Le Journal des voisins (JDV) a appris de la bouche de l’architecte que le propriétaire veut justement éviter l’ouverture de registres et un référendum et préconise le dialogue.

« Le promoteur est en train d’organiser une rencontre de voisinage au courant du mois d’août pour qu’on puisse justement avoir un échange », a confié Étienne Taillefer, président de mdtp atelier d’architecture, lors d’une entrevue avec le JDV.

Le projet devrait être adopté en seconde lecture lors du conseil d’arrondissement de lundi. Un avis sera publié juste après et précisera les modalités pour déposer une demande d’approbation référendaire. Si un référendum était envisagé, il aurait lieu cet automne.

L’enjeu de la circulation

Pour la majorité des riverains, le principal point de contentieux demeure la pression sur la circulation au milieu de ce secteur résidentiel.

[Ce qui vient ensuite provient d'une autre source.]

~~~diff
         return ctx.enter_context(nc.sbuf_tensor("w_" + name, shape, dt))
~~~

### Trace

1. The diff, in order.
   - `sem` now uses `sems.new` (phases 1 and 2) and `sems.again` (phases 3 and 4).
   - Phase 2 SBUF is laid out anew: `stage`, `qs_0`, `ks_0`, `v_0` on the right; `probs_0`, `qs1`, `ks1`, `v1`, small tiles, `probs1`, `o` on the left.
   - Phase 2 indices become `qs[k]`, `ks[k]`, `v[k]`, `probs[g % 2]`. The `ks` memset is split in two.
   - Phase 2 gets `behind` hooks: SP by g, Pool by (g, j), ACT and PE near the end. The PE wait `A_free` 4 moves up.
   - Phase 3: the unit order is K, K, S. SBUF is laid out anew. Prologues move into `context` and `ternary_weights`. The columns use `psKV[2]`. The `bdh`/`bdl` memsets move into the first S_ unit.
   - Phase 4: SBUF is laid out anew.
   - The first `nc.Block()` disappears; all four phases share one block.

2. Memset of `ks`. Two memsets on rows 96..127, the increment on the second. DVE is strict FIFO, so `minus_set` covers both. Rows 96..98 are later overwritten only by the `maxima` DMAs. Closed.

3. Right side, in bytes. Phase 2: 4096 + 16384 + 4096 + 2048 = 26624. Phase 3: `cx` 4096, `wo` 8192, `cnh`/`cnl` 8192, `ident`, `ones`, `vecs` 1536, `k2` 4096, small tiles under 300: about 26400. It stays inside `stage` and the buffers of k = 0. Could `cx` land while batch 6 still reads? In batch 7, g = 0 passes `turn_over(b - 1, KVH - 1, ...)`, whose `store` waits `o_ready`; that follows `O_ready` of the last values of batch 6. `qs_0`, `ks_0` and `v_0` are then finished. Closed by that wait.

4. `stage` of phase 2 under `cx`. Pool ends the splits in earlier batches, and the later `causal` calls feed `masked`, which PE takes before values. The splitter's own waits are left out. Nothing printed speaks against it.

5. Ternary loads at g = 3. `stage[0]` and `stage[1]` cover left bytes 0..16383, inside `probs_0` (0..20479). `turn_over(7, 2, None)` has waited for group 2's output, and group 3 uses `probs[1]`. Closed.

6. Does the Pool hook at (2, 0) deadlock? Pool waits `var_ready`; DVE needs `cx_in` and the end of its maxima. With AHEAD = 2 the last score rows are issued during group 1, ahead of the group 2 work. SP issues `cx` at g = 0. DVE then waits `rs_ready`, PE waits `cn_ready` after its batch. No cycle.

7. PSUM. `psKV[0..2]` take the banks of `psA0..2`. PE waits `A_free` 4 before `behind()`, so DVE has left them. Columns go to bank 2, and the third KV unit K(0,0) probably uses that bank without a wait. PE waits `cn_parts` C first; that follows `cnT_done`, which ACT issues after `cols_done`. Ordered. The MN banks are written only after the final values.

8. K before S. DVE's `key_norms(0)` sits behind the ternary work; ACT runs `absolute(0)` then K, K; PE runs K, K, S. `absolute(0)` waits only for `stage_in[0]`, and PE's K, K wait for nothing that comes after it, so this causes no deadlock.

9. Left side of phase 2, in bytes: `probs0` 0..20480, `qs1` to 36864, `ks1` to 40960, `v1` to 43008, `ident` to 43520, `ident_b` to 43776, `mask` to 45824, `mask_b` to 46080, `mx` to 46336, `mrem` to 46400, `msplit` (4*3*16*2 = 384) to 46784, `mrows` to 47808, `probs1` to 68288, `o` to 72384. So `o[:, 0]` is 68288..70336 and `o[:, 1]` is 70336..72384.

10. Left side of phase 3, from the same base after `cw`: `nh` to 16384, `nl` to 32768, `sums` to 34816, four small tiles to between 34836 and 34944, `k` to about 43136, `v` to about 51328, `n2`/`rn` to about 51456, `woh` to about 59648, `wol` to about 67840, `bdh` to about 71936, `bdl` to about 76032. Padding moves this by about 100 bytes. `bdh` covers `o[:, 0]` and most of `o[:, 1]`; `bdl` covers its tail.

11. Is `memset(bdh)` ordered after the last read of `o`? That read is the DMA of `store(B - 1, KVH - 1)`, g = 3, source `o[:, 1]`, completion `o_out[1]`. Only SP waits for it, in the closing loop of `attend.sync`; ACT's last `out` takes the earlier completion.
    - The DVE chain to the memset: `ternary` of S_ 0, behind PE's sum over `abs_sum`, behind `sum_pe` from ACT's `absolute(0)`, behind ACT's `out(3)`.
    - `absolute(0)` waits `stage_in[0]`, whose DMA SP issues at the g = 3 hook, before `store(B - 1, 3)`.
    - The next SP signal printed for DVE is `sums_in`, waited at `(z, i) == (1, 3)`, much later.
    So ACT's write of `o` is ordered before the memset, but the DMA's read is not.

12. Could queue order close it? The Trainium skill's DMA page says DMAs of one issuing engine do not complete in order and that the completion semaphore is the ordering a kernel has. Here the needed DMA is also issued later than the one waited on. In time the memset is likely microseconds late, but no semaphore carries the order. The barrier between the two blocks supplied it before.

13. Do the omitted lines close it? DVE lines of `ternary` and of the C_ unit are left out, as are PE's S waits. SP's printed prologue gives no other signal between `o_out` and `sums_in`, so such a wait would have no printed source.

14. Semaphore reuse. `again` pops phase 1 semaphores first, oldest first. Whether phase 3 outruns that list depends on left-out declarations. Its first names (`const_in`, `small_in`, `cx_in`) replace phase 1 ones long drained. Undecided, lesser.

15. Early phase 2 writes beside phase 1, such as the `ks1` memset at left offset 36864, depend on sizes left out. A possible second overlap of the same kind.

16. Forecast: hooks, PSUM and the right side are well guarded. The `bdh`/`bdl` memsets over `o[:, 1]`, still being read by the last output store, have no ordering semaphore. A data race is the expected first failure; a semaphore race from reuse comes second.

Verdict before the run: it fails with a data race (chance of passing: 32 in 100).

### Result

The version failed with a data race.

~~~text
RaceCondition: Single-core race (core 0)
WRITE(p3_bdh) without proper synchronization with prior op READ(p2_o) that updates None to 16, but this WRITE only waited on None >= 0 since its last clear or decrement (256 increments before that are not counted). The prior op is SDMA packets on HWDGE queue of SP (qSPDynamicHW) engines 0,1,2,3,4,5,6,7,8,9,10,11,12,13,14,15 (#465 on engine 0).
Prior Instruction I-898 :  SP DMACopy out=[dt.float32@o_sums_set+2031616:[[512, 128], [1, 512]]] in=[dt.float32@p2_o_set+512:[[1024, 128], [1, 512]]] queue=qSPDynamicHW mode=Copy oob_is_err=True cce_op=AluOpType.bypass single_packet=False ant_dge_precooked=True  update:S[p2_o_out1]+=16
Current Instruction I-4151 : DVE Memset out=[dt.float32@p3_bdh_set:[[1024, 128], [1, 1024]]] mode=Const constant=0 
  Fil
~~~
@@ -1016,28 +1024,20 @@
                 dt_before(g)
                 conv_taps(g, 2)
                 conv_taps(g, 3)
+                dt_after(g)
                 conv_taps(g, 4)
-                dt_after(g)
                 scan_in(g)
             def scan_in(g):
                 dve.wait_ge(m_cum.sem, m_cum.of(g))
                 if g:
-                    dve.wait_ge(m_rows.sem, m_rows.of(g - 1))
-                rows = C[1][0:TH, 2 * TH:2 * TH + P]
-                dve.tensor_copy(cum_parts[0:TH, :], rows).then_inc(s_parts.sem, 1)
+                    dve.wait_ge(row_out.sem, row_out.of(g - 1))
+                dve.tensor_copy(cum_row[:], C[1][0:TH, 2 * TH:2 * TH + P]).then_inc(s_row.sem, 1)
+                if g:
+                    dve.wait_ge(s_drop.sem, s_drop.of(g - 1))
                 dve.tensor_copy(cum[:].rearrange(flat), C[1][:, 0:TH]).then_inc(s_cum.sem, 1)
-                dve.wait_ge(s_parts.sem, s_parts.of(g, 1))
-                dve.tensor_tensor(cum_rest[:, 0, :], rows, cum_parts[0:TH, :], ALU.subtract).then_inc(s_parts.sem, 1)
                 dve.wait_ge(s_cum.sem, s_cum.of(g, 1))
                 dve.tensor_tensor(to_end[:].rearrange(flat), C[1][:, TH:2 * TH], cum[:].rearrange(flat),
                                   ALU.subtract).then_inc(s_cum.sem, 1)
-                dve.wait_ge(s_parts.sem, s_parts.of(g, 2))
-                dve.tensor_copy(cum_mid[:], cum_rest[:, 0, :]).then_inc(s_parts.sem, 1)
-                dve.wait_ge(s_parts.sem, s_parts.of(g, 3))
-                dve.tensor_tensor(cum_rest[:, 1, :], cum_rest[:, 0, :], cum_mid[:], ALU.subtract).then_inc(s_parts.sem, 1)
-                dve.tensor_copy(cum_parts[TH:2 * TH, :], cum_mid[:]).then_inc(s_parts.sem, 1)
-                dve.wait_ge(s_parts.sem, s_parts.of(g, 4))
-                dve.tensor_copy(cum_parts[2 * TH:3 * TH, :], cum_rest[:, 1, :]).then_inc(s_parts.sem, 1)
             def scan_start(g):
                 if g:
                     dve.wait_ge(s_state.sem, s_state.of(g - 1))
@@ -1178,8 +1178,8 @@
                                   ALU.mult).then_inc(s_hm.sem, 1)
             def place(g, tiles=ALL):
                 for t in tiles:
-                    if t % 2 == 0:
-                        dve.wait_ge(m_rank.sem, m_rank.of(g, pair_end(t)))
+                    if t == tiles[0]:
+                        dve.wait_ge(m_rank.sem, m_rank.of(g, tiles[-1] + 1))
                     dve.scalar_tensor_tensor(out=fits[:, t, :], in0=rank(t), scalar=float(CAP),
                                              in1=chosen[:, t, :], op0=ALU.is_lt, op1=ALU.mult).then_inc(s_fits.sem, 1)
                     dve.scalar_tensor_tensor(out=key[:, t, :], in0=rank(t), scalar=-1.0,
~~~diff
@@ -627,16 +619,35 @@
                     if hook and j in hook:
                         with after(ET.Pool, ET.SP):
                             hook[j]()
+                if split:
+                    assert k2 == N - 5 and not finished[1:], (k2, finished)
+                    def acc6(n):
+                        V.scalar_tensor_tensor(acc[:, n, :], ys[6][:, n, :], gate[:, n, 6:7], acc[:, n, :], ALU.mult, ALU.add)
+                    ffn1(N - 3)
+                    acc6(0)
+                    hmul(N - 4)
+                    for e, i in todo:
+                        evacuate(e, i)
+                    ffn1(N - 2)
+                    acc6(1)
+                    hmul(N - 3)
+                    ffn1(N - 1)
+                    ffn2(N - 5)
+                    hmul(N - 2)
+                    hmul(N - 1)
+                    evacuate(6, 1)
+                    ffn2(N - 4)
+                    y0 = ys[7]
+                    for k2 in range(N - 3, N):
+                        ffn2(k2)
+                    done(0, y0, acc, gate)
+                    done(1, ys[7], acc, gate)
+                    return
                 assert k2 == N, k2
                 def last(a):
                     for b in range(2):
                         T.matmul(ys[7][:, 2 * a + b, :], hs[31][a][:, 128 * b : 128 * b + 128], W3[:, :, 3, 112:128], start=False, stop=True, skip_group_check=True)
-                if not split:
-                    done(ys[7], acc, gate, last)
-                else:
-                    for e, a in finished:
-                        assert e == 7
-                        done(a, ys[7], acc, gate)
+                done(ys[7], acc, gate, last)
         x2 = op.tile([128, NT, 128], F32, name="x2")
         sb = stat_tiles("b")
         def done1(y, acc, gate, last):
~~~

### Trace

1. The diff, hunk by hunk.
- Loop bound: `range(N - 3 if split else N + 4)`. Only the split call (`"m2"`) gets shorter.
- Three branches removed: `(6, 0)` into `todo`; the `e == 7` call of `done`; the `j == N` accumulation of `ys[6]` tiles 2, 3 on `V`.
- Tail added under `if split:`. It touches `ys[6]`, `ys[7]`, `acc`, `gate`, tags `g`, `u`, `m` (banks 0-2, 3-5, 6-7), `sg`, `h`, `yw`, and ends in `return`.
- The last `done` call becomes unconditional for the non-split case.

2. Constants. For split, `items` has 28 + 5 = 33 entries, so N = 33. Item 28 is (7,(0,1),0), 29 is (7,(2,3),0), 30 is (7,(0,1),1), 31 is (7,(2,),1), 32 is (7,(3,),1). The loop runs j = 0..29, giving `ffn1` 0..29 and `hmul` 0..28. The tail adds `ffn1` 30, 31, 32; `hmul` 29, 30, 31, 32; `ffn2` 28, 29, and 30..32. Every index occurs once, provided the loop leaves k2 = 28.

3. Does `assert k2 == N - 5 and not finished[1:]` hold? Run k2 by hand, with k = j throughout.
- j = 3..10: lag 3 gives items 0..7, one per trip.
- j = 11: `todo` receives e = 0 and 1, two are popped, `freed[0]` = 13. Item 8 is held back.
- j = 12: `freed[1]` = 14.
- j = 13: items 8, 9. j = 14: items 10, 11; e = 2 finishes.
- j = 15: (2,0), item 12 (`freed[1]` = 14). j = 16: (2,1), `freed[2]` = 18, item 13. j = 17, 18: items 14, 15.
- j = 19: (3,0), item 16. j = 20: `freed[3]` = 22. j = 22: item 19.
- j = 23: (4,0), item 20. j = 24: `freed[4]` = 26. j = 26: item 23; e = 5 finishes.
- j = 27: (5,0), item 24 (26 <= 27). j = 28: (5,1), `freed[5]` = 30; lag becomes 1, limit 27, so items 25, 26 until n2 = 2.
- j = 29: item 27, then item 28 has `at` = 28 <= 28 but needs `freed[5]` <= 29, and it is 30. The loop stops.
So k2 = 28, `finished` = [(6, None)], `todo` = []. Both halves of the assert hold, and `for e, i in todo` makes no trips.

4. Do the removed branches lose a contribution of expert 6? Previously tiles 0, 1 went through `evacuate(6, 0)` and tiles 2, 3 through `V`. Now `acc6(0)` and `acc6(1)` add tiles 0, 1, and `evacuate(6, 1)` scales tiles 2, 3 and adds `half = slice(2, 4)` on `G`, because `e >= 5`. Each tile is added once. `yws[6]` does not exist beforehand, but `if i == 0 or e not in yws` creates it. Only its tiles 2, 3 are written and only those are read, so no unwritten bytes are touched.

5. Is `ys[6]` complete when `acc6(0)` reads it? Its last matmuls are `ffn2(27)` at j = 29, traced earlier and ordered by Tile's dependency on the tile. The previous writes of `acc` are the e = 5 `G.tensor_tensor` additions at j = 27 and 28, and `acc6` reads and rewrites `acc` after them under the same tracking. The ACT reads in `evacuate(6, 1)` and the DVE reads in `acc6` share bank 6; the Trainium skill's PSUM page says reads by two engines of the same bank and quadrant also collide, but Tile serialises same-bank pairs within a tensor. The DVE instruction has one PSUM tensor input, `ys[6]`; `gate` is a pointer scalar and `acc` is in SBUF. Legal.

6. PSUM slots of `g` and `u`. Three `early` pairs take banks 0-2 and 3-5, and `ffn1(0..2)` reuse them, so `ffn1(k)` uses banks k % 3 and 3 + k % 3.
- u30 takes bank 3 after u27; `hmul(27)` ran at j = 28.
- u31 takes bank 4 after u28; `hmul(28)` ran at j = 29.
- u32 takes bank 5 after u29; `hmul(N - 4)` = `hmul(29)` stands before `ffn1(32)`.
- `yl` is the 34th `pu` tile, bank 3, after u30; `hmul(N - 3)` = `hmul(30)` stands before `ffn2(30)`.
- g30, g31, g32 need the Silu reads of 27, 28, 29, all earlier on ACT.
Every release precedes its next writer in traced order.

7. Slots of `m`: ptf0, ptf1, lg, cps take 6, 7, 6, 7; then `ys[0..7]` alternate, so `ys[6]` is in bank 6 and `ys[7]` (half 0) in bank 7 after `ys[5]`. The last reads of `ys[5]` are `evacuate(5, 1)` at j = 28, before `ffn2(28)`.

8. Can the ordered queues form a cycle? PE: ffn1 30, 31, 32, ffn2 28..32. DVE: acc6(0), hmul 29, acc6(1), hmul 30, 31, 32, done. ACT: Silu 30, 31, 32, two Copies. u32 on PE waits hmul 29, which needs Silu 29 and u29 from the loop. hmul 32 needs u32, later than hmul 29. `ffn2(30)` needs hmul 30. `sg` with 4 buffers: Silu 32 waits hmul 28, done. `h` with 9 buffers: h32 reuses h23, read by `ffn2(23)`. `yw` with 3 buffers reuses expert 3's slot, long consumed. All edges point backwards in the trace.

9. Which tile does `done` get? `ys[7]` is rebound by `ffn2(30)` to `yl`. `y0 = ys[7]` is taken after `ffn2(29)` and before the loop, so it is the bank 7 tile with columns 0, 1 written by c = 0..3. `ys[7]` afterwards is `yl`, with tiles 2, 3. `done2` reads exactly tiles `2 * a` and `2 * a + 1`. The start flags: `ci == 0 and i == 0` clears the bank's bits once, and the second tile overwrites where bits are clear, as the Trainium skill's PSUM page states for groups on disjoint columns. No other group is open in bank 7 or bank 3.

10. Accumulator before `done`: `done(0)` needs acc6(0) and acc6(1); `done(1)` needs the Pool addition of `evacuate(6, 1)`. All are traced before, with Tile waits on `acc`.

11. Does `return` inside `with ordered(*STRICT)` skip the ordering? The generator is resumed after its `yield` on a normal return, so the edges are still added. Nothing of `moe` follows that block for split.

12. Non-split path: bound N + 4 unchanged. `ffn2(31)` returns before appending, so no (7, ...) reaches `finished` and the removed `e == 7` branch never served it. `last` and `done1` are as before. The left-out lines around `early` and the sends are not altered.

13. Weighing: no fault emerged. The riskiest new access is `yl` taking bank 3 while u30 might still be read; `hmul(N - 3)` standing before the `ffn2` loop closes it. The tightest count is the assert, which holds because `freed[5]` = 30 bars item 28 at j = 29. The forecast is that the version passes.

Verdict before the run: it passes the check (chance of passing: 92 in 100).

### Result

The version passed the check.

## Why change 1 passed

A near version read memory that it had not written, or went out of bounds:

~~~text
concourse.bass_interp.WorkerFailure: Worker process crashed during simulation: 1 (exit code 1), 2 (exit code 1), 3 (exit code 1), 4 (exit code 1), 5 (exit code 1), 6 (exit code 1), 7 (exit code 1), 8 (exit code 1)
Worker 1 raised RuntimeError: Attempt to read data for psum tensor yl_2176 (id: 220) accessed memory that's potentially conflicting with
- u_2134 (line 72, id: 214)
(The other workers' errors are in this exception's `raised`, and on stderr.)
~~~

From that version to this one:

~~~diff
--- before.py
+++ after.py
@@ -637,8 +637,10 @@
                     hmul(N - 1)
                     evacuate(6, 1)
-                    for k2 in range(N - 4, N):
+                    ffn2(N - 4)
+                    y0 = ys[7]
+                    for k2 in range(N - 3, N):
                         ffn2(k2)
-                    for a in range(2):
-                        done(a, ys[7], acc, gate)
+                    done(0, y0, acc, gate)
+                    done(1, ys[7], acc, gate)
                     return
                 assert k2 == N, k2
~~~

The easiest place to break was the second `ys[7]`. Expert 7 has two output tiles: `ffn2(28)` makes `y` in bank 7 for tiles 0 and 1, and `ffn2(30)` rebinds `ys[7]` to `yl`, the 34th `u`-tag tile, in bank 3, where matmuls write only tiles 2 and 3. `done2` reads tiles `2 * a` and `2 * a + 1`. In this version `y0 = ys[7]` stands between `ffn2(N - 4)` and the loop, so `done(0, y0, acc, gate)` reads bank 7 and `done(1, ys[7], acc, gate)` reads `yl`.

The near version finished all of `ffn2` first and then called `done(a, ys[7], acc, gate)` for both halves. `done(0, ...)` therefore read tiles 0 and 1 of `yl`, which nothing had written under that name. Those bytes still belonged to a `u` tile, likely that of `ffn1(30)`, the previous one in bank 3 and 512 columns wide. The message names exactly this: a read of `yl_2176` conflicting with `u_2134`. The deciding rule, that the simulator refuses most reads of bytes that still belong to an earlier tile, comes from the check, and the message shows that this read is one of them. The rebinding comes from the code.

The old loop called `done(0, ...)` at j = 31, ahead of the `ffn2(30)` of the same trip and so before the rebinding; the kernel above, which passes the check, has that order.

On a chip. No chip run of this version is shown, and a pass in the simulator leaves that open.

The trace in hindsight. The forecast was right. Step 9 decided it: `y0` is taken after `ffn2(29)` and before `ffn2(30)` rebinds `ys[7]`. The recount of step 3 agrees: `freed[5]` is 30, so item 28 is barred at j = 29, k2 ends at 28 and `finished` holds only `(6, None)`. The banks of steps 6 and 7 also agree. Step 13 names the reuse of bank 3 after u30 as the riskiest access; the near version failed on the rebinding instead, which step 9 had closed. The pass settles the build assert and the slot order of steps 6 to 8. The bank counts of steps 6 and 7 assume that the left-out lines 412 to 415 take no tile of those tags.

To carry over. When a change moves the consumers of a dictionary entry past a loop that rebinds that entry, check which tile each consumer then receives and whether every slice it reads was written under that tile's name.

La discussion qu’envisage le promoteur est une façon de lever certaines ambiguïtés avec les voisins et favoriser une conversion paisible du couvent des sœurs de la Miséricorde.

Le principal problème qui semble susciter la grogne du voisinage serait la pression sur la circulation automobile dans ce petit quartier.

M. Taillefer souligne qu’une résidence pour personnes âgées (RPA) génère généralement moins de trafic : les résidents sont souvent retraités et leurs activités se déroulent en dehors des heures de pointe.

Il reste que le couvent abrite aussi une garderie, qui peut exister de plein droit. Ce serait probablement elle qui générerait la circulation la plus importante. Le propriétaire s’est dit prêt à revoir les heures d’exploitation pour atténuer le trafic dans le secteur.

« Ce qu’on a compris, c’est que l’enjeu de circulation était déjà là », a indiqué l’architecte. Le projet a seulement mis en lumière un problème ancien qui n’a jamais été résolu.

« Il ne faudrait pas se servir de la prémisse du projet pour se faire entendre sur un problème qui existe déjà », explique-t-il.

Comme mentionné précédemment par le JDV, deux écoles privées sont situées à proximité du couvent des sœurs de la Miséricorde et obligent les riverains à des acrobaties pour sortir de chez eux le matin. Les usagers et visiteurs de l’hôpital Sacré-Cœur à proximité, viennent aussi se stationner dans ce secteur.

Le chemin vers le référendum

Lors du conseil d’arrondissement de juin, on notait chez les riverains une certaine adhésion au projet de transformation du couvent des sœurs de la Miséricorde, même si le nombre de 148 logements paraît encore excessif.

Les élus avaient organisé un atelier de discussion à la fin mai pour entendre les citoyens et recueillir leurs suggestions en dehors des procédures de consultation officielles.

Il reste qu’après l’adoption du règlement en seconde lecture, les demandes d’ouverture de registre seront reçues et vérifiées. Cela se fera par une résolution finale, à voter en conseil d’arrondissement.

Comme il n’y a pas de conseil en août, cette adoption devrait avoir lieu le 14 septembre. Le registre sera ensuite ouvert pour une période de 45 jours, soit jusqu’à la fin octobre. Si la demande est jugée valide, le référendum devrait être tenu dans les 120 jours suivants, soit à l’automne.